R called me Wednesday morning and said that Stephen J. Cannell had been on the radio and was going to be at Alamo Draft House that evening. Would I like to go? I said yes. I was thinking, “Hey, I actually know that name. Wasn’t he writing for Adam 12?”
So, we went.
It was a long drive out there. It’s on the west side of Houston and we’re NE. And the traffic was strong, though not bumper to bumper. (That was going the other direction.) –The interesting thing about the trip was we didn’t get home till 11:30 pm.
We arrived, went in, sat down. You can eat there–thank goodness. We ordered Abita Root Beer on tap. It was very sweet, without the twist I expect from root beer. But still good. We ordered and ate potato skins. Bland. The salsa with them was a bit sweet, not spicy. Then we had pizza. R’s is much better. But it wasn’t bad.
Eventually SJC began to speak.
He talked about making the A-Team.

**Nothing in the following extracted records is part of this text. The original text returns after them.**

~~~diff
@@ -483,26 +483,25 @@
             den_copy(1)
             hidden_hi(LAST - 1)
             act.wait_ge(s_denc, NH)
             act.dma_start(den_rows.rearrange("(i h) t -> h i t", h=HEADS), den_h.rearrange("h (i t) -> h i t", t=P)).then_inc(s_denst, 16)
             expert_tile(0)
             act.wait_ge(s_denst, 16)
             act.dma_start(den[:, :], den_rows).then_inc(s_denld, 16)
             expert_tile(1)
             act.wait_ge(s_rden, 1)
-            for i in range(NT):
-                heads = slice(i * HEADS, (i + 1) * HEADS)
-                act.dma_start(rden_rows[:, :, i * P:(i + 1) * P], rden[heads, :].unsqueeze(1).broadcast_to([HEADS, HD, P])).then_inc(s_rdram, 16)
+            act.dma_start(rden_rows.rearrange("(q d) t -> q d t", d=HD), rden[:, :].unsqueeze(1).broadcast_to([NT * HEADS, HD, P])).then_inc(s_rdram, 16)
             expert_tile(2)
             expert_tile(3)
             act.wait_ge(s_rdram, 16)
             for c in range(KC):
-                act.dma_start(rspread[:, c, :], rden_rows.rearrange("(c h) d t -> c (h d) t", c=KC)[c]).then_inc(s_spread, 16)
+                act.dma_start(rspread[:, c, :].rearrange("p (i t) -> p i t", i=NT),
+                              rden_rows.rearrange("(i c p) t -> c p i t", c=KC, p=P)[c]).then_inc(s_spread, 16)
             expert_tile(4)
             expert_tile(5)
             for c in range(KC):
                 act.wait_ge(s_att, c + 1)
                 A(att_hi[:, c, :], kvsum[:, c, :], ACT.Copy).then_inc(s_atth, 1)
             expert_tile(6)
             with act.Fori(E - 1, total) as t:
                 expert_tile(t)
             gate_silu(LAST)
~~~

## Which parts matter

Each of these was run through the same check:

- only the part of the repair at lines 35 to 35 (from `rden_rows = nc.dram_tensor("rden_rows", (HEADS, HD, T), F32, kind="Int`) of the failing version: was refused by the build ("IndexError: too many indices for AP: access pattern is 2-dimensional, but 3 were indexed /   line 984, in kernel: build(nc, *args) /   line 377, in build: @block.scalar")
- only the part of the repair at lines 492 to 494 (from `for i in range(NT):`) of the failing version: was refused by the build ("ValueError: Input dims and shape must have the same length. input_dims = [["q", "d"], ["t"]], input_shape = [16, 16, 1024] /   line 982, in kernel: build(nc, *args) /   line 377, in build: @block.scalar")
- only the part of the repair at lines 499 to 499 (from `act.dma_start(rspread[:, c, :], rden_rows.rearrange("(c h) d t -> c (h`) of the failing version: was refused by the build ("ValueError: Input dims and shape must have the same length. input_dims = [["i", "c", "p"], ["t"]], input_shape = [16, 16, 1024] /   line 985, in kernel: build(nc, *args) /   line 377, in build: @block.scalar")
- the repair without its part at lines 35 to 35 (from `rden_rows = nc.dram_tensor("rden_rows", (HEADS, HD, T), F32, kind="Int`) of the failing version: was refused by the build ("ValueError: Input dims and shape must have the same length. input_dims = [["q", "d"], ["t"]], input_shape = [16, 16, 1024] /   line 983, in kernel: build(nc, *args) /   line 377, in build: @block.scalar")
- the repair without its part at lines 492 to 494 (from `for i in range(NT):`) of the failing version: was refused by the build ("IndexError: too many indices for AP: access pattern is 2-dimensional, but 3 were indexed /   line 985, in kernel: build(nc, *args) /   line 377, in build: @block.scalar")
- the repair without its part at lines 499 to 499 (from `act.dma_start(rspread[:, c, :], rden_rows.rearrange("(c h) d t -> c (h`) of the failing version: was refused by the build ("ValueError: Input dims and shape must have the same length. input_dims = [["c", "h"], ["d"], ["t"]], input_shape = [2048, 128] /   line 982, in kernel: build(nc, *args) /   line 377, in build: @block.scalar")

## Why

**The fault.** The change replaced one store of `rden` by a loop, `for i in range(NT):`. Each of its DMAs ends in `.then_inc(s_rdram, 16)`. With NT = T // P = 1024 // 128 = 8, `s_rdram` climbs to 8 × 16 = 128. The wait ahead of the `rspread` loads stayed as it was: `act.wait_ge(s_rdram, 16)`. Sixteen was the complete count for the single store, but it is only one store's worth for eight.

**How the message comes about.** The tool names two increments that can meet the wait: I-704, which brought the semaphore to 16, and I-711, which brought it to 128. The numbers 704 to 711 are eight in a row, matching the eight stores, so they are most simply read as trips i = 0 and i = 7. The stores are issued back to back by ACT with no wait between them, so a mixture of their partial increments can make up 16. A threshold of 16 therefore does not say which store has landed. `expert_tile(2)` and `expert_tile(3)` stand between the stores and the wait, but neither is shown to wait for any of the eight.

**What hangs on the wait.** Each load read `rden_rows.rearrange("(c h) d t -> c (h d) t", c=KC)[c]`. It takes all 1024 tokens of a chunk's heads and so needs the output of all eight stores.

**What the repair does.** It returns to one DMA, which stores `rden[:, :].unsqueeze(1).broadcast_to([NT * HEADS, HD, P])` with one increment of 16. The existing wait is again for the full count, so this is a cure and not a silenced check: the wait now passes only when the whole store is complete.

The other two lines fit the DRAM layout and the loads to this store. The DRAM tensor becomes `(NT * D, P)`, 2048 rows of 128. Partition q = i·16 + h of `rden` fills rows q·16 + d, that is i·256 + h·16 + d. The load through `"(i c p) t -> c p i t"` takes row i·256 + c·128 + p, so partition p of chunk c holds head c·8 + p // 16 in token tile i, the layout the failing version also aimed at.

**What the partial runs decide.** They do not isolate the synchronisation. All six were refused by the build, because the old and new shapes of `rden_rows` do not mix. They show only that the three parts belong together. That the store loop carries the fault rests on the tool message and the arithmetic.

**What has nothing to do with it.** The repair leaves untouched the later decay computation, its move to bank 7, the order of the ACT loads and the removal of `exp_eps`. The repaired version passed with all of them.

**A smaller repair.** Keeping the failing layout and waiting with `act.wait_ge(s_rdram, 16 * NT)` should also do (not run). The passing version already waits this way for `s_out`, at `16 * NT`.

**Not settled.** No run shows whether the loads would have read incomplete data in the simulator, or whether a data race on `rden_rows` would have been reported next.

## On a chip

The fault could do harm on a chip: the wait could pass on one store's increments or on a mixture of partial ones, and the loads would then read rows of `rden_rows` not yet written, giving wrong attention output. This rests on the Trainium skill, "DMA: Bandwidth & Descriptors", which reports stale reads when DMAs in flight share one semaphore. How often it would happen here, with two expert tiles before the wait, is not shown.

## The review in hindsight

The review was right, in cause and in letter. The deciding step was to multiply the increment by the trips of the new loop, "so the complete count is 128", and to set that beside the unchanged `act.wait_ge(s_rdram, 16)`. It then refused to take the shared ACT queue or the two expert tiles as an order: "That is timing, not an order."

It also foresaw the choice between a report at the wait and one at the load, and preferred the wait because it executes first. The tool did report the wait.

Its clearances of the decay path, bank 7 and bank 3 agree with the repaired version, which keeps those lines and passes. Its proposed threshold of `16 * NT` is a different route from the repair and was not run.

The big TV guy told him he wanted it to kind of be Dirty Dozen, Magnificent Seven, crazy guy chewing on feet, Mission: Impossible, and The Road Warrior. And the show is what SJC came up with. It was interesting.
He said that Great American Hero was a “super hero show.” And when they told him to do it, he said, “I’ll do it if I can have it be about the suit. The powers are in the suit.” So they said yes. And then, they left. The next powers that be were not as impressed with the idea of it being all about the suit. They wanted space aliens and monsters… He gave them that once. And, of course, the suit comes from a close encounter of the alien kind.
We watched a Great American Hero episode. Then we watched the A-Team pilot.
Then he answered questions. Someone asked him whether he always knew he would be a writer. He said that he has major learning disabilities, that he had failed three grades by the time he got out of high school…. But then he was at University of Oregon and he signed up for a Creative Writing class. He went to ask Ralph Salsbury, the teacher, about his grading policy, because SJC couldn’t spell worth a lick. The teacher said he wanted SJC to use all the words he knew, not just the ones he thought he could spell. (That night he used verisimilitude and excoriate.)
When he’d been in the class a while, he got a note: “Come see me during office hours.” SJC said he was used to teacher conferences, so he went with dread. Ralph Salsbury closed the door and said, “You are one of the best two students I’ve seen writing in the last 15 years of teaching. You have a God-given talent.”
He said he enjoyed writing novels, because he got to cover everything. But writing for TV was good too because he got to interact with lots of folks.
You pronounce his name “can-uhl” not “cuh-nell,” like I thought.
He wrote for or created and wrote some of my favorite shows:
The Commish
The A-Team
Murder She Wrote (You know, I can’t find a thing that says Cannell wrote on this, but the beginning scene in the typewriter is SJC’s from earlier shows, so he must have had some connection.)
Baa, Baa Black Sheep
Booker
Ironside
Hardcastle and McCormick
He also did The Rockford Files, which was my dad’s favorite show back when we got a TV in 1974.
SJC is now writing novels. He’s been writing one a year since 1996. They’re mysteries. They’re investigative police work.
I bought three copies of the first one, one for me and two for guys in Iraq. I should have just had him put his name on mine. He asked me about Bryan, where he was and when he’d be home. I don’t think I said that Donald was a Soldier. But one was for me, one for a Soldier, and one for a Marine.
And then I bought one hardback of his newest book.
At the end, R said it was strange to go to a theater for dinner and to watch TV.